**Requirement:**
Return the lines below that contain the word "made".

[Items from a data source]

◇ ◇ ◇ ◇ ◇

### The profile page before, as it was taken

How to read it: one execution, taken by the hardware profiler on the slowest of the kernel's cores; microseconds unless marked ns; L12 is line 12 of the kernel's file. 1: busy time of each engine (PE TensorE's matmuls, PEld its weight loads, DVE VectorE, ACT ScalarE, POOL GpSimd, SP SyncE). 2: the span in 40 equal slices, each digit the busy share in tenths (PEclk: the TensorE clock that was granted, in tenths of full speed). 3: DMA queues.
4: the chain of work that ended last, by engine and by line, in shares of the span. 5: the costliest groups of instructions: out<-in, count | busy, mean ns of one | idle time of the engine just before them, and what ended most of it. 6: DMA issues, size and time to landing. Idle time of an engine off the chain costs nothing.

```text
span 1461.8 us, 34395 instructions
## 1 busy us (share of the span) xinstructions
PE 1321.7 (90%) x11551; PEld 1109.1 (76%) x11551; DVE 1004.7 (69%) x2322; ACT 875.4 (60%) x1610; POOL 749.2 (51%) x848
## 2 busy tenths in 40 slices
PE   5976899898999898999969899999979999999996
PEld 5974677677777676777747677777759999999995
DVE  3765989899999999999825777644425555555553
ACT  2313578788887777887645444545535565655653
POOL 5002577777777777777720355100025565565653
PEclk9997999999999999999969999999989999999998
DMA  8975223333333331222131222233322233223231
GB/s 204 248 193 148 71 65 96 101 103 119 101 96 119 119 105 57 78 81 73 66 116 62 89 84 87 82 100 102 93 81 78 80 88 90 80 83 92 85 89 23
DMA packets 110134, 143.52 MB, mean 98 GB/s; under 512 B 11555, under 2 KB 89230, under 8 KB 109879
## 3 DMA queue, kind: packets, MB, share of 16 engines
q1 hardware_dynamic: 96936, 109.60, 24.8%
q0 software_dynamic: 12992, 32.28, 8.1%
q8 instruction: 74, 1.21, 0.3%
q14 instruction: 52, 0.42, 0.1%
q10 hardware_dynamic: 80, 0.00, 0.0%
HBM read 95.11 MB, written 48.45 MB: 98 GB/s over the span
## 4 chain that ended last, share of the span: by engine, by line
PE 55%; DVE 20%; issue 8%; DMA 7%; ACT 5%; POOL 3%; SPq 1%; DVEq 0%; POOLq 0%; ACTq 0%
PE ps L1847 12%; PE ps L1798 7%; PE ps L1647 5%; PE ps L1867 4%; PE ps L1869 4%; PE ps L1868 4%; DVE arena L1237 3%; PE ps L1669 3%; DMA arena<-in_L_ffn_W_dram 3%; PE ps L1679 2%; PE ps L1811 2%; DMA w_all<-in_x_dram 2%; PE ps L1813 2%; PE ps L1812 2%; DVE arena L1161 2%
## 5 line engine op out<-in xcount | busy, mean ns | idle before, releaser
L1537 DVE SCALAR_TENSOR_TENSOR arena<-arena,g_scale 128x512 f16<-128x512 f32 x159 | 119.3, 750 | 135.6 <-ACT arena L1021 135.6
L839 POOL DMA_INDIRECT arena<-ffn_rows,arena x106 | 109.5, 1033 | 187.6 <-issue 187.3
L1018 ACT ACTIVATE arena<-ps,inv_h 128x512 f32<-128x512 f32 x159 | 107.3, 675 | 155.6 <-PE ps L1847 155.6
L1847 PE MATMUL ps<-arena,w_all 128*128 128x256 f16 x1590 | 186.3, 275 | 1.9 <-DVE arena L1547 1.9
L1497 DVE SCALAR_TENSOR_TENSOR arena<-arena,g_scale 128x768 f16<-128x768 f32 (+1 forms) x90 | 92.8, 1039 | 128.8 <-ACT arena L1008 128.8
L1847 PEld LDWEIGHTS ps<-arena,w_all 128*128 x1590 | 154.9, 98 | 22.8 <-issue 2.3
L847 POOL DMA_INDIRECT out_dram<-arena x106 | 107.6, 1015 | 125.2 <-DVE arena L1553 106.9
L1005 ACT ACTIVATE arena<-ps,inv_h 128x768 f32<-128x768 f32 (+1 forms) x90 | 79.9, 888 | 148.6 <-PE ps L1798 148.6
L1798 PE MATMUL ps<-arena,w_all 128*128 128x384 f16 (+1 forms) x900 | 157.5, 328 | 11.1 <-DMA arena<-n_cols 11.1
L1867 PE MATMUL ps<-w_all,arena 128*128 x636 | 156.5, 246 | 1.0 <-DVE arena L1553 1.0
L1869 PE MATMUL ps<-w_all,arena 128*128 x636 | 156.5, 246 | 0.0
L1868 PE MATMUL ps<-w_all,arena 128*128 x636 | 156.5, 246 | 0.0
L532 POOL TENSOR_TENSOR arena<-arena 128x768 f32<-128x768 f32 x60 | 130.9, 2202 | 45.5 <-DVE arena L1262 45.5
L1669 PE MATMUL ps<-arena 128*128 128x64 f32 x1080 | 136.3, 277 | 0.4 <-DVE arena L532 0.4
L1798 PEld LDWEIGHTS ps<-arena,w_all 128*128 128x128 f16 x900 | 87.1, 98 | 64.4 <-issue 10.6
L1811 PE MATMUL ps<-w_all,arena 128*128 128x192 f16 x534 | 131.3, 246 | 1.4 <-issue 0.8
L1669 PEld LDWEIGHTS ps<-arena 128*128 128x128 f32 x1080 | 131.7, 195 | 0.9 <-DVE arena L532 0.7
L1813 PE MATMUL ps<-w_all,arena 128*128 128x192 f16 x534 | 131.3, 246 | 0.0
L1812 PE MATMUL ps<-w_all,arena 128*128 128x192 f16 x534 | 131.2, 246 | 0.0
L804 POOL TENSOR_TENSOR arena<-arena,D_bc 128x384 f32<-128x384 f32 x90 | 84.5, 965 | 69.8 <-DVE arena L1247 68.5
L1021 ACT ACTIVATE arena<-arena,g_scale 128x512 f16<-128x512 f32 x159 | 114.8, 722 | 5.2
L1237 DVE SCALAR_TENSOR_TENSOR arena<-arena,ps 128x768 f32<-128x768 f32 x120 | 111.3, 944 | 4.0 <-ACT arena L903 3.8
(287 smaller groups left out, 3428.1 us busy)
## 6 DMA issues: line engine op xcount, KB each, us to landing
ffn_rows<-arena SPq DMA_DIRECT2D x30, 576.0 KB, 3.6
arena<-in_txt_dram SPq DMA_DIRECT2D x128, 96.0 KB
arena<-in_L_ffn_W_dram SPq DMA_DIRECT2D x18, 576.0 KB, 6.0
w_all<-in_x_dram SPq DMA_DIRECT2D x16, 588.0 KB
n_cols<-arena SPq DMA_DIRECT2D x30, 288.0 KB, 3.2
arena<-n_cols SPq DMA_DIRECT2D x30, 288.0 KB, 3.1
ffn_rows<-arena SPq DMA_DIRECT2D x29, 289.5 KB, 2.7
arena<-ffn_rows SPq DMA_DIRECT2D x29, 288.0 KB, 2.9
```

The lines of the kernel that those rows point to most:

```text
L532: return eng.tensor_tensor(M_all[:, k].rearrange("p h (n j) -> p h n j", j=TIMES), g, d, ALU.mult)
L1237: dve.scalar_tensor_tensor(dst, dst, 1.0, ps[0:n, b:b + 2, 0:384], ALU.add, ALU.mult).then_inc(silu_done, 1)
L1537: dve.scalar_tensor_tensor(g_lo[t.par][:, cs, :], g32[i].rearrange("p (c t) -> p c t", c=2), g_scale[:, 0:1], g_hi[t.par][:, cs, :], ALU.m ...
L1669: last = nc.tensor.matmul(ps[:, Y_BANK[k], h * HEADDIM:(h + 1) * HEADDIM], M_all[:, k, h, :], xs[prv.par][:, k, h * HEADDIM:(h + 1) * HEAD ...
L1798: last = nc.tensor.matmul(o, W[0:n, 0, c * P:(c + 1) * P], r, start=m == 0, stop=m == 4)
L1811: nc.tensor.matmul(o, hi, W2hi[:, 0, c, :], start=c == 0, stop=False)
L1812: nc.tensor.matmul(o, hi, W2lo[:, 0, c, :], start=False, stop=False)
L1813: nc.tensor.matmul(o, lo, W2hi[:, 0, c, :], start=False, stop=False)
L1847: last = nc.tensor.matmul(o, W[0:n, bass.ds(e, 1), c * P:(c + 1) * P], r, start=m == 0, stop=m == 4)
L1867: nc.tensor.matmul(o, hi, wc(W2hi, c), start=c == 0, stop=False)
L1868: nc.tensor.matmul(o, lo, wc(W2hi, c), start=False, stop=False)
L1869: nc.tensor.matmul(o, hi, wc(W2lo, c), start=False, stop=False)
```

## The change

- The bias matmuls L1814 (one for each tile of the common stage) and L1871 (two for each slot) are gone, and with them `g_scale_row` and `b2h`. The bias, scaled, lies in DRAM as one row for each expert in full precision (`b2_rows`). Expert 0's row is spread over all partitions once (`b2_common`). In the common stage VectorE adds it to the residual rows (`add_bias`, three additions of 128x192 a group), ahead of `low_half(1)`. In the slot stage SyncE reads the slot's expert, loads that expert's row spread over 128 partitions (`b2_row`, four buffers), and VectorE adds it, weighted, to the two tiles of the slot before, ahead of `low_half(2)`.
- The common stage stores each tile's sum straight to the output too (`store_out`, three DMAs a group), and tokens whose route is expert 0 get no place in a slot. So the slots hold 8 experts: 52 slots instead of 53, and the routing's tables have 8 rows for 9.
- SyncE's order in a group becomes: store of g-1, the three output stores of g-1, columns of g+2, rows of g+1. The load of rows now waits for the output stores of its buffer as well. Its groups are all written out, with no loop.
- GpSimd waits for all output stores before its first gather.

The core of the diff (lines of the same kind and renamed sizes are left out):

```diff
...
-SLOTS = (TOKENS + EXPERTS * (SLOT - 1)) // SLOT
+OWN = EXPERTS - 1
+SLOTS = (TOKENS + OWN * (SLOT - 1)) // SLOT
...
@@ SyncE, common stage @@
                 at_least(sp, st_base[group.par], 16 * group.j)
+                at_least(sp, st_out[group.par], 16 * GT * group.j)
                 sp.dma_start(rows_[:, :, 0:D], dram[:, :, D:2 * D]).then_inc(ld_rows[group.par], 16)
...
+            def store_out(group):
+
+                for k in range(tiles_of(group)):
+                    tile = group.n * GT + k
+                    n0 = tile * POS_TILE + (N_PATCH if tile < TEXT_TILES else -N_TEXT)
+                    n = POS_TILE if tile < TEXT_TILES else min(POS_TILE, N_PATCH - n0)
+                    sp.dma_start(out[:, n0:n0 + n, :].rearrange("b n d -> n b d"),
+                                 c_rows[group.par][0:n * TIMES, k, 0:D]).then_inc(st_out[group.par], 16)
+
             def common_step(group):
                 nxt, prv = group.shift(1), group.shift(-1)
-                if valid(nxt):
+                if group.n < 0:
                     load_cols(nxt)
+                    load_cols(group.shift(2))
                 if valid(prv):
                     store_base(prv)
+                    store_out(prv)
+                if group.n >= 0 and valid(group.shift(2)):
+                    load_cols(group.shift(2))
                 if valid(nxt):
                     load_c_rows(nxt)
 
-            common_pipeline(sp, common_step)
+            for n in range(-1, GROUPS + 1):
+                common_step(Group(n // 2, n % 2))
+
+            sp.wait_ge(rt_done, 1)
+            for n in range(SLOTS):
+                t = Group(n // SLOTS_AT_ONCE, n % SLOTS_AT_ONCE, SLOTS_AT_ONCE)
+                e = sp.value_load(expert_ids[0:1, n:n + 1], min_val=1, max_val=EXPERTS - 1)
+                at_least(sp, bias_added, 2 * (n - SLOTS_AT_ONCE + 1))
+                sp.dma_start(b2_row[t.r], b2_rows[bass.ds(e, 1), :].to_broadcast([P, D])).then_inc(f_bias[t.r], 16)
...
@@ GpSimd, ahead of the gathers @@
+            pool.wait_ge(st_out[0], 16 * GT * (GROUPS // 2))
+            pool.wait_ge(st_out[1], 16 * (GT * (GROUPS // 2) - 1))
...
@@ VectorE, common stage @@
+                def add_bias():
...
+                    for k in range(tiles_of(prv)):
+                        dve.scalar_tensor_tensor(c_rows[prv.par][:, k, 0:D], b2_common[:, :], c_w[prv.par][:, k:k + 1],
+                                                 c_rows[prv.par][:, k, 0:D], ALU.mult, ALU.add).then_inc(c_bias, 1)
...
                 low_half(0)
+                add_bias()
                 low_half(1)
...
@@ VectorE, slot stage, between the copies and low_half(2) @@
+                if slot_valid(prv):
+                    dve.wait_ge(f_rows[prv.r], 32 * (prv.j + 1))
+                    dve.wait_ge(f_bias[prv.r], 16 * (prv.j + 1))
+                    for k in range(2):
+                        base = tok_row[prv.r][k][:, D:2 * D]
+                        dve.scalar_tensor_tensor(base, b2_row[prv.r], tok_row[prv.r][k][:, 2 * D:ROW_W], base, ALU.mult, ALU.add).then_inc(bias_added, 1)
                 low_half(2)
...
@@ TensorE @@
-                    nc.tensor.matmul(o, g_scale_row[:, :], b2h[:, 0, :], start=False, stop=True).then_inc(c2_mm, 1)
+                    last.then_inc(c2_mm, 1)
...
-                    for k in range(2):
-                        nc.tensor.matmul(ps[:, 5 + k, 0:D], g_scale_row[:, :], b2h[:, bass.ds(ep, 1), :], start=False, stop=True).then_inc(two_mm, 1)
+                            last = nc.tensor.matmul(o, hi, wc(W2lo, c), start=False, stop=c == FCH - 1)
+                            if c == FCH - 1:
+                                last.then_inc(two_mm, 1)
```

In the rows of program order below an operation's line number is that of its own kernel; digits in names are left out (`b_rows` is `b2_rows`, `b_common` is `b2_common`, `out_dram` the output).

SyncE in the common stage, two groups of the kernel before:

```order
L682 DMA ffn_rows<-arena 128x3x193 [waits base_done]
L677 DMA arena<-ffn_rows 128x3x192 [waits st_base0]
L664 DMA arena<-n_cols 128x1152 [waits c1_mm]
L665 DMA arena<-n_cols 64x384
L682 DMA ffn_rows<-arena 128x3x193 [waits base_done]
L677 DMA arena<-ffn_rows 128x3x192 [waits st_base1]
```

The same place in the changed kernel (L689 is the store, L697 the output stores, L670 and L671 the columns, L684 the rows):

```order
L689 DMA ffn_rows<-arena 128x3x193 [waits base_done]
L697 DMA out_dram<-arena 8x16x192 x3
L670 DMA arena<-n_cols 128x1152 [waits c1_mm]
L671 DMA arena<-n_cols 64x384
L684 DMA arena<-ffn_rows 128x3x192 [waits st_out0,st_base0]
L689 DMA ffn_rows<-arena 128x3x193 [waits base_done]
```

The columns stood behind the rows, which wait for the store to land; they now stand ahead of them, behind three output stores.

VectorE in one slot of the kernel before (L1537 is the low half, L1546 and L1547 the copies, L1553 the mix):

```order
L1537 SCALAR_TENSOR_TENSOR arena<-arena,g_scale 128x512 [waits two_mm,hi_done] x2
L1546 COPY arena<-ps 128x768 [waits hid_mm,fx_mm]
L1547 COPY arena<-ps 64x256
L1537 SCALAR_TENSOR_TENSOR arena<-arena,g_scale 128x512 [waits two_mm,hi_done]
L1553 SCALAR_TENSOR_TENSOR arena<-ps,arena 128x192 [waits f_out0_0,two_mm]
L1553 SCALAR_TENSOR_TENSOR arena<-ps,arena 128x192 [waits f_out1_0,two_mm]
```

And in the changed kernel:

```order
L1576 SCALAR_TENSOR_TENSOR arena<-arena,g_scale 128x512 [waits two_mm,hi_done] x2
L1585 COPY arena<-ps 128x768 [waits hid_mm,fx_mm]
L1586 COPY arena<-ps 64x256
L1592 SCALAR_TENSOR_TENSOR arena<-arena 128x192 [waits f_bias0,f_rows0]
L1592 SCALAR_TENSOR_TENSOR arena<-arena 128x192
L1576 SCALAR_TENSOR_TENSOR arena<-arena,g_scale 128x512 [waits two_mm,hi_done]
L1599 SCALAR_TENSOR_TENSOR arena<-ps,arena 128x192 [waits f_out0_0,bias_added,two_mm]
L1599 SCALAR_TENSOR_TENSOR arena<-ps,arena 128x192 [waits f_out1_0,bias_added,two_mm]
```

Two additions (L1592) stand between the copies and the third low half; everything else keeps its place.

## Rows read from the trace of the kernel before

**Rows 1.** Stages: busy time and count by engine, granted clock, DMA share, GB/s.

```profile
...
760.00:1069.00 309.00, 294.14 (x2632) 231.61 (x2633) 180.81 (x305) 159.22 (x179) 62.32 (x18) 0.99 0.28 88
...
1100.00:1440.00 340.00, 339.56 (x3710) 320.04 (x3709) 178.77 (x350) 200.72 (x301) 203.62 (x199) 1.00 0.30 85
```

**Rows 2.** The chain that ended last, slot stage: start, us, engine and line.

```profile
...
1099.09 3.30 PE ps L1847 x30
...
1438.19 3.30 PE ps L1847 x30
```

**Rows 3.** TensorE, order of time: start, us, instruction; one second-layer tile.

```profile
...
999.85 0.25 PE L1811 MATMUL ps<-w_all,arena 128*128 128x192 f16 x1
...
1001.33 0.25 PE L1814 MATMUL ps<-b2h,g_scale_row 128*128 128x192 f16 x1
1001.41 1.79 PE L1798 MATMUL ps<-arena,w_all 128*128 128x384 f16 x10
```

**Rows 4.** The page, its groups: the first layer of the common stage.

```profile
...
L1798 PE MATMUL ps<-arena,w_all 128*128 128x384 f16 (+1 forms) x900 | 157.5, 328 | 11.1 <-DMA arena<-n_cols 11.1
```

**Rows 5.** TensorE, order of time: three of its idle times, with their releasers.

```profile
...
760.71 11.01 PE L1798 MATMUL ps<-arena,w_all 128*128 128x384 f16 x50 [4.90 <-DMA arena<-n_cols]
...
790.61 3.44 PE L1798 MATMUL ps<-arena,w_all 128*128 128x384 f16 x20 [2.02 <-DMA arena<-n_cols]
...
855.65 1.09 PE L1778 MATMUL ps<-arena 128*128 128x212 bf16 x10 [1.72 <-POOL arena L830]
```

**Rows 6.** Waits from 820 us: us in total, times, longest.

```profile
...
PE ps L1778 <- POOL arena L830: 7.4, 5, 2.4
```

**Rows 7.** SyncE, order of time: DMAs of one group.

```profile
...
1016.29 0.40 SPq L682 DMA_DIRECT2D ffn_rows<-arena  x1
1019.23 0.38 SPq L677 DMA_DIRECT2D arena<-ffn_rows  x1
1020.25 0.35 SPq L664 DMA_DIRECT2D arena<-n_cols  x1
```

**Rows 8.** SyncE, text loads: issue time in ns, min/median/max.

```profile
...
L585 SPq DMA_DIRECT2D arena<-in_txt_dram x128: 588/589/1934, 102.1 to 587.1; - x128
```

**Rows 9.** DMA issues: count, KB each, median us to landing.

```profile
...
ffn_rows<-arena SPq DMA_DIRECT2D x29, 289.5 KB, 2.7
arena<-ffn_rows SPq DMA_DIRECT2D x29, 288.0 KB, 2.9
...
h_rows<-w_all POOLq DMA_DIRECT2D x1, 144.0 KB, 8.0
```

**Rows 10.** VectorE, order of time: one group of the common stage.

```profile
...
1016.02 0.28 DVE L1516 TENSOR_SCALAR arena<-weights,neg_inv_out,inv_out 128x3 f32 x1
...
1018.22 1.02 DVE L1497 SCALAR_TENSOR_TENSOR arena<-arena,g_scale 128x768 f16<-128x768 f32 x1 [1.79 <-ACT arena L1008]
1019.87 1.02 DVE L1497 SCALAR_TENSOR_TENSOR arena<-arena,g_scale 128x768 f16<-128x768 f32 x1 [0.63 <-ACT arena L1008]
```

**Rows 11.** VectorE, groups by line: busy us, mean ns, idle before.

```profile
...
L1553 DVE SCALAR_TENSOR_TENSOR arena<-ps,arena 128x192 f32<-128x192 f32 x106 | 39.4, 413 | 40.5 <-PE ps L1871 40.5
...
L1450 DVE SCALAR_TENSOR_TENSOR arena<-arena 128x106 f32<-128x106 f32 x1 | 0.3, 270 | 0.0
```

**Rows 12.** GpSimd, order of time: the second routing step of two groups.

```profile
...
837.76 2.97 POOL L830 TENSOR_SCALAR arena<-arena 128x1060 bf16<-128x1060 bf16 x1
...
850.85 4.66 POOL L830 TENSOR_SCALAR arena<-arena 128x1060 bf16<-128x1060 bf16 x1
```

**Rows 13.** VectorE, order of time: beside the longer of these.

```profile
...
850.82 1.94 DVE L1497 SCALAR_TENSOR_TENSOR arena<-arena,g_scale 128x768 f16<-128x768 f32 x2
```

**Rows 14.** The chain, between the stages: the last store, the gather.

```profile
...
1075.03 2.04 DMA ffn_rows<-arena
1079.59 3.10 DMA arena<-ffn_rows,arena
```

◇ ◇ ◇ ◇ ◇

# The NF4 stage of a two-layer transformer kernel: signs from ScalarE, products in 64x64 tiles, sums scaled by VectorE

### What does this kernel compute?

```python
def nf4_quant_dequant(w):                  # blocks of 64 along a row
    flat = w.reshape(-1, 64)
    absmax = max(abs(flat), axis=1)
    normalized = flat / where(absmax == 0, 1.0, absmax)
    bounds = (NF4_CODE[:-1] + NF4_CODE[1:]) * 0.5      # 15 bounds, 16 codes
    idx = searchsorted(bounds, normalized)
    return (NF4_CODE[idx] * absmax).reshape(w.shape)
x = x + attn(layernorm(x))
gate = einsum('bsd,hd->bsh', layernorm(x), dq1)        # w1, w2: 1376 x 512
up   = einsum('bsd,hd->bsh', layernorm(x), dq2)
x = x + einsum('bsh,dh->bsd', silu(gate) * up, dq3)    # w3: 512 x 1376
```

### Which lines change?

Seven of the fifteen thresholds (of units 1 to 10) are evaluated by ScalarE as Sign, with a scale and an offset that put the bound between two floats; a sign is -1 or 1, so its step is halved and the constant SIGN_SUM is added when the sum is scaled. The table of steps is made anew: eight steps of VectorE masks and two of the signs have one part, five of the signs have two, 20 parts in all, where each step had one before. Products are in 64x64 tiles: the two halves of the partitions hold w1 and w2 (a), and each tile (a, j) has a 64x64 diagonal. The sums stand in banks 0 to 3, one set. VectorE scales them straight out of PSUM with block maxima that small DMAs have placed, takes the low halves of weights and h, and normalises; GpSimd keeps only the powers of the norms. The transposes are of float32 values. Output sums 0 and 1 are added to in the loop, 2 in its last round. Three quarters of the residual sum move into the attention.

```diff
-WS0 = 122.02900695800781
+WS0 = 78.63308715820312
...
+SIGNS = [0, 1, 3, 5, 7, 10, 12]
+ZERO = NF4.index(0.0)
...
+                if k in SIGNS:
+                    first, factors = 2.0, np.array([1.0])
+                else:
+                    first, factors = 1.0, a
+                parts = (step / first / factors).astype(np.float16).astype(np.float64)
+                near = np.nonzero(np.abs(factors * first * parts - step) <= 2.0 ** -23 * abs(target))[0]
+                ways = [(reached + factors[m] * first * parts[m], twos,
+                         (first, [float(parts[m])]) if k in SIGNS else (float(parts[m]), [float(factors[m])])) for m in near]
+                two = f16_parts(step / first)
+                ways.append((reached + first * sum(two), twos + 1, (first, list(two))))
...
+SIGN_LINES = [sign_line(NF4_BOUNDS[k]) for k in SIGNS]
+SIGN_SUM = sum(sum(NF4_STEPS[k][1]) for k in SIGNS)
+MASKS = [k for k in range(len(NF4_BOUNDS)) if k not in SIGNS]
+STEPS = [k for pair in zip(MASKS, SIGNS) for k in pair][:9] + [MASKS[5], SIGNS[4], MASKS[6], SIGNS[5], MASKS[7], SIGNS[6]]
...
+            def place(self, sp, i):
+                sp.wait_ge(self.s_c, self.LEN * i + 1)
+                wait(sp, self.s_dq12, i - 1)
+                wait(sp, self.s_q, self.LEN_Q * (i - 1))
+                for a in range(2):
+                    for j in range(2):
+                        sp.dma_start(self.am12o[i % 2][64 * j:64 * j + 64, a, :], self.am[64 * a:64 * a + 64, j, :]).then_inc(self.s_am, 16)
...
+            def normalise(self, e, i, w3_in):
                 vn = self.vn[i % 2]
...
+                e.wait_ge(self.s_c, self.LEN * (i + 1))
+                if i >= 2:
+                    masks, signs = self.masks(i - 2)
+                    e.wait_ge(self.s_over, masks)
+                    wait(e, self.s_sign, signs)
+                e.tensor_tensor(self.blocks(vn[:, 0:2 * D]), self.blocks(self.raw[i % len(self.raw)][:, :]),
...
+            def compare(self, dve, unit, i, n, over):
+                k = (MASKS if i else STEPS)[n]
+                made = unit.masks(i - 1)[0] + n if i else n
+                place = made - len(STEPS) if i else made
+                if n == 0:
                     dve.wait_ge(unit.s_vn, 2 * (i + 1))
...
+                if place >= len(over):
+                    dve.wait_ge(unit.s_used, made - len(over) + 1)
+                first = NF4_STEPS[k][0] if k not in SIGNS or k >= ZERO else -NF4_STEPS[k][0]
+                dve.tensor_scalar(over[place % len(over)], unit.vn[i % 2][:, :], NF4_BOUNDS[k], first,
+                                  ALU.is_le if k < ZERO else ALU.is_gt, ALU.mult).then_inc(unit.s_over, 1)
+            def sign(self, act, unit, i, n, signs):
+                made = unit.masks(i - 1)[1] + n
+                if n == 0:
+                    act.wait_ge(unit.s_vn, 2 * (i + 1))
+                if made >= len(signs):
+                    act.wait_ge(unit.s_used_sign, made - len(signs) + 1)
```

◇ ◇ ◇ ◇ ◇

**Answer to the exercise:**
Seven of the fifteen thresholds (of units 1 to 10) are evaluated by ScalarE as Sign, with a scale and an offset that put the bound between two floats; a sign is -1 or 1, so its step is halved and the constant SIGN_SUM is added when the sum is scaled. The table of steps is made anew: eight steps of VectorE masks and two of the signs have one part, five of the signs have two, 20 parts in all, where each step had one before. Products are in 64x64 tiles: the two halves of the partitions hold w1 and w2 (a), and each tile (a, j) has a 64x64 diagonal. The sums stand in banks 0 to 3, one set. VectorE scales them straight out of PSUM with block maxima that small DMAs have placed, takes the low halves of weights and h, and normalises; GpSimd keeps only the powers of the norms. The transposes are of float32 values. Output sums 0 and 1 are added to in the loop, 2 in its last round. Three quarters of the residual sum move into the attention.
+                made = unit.masks(i - 1)[0] + n if i else n
+                place = made - len(STEPS) if i else made
+                    dve.wait_ge(unit.s_used, made - len(over) + 1)
+                made = unit.masks(i - 1)[1] + n
+                if made >= len(signs):
+                    act.wait_ge(unit.s_used_sign, made - len(signs) + 1)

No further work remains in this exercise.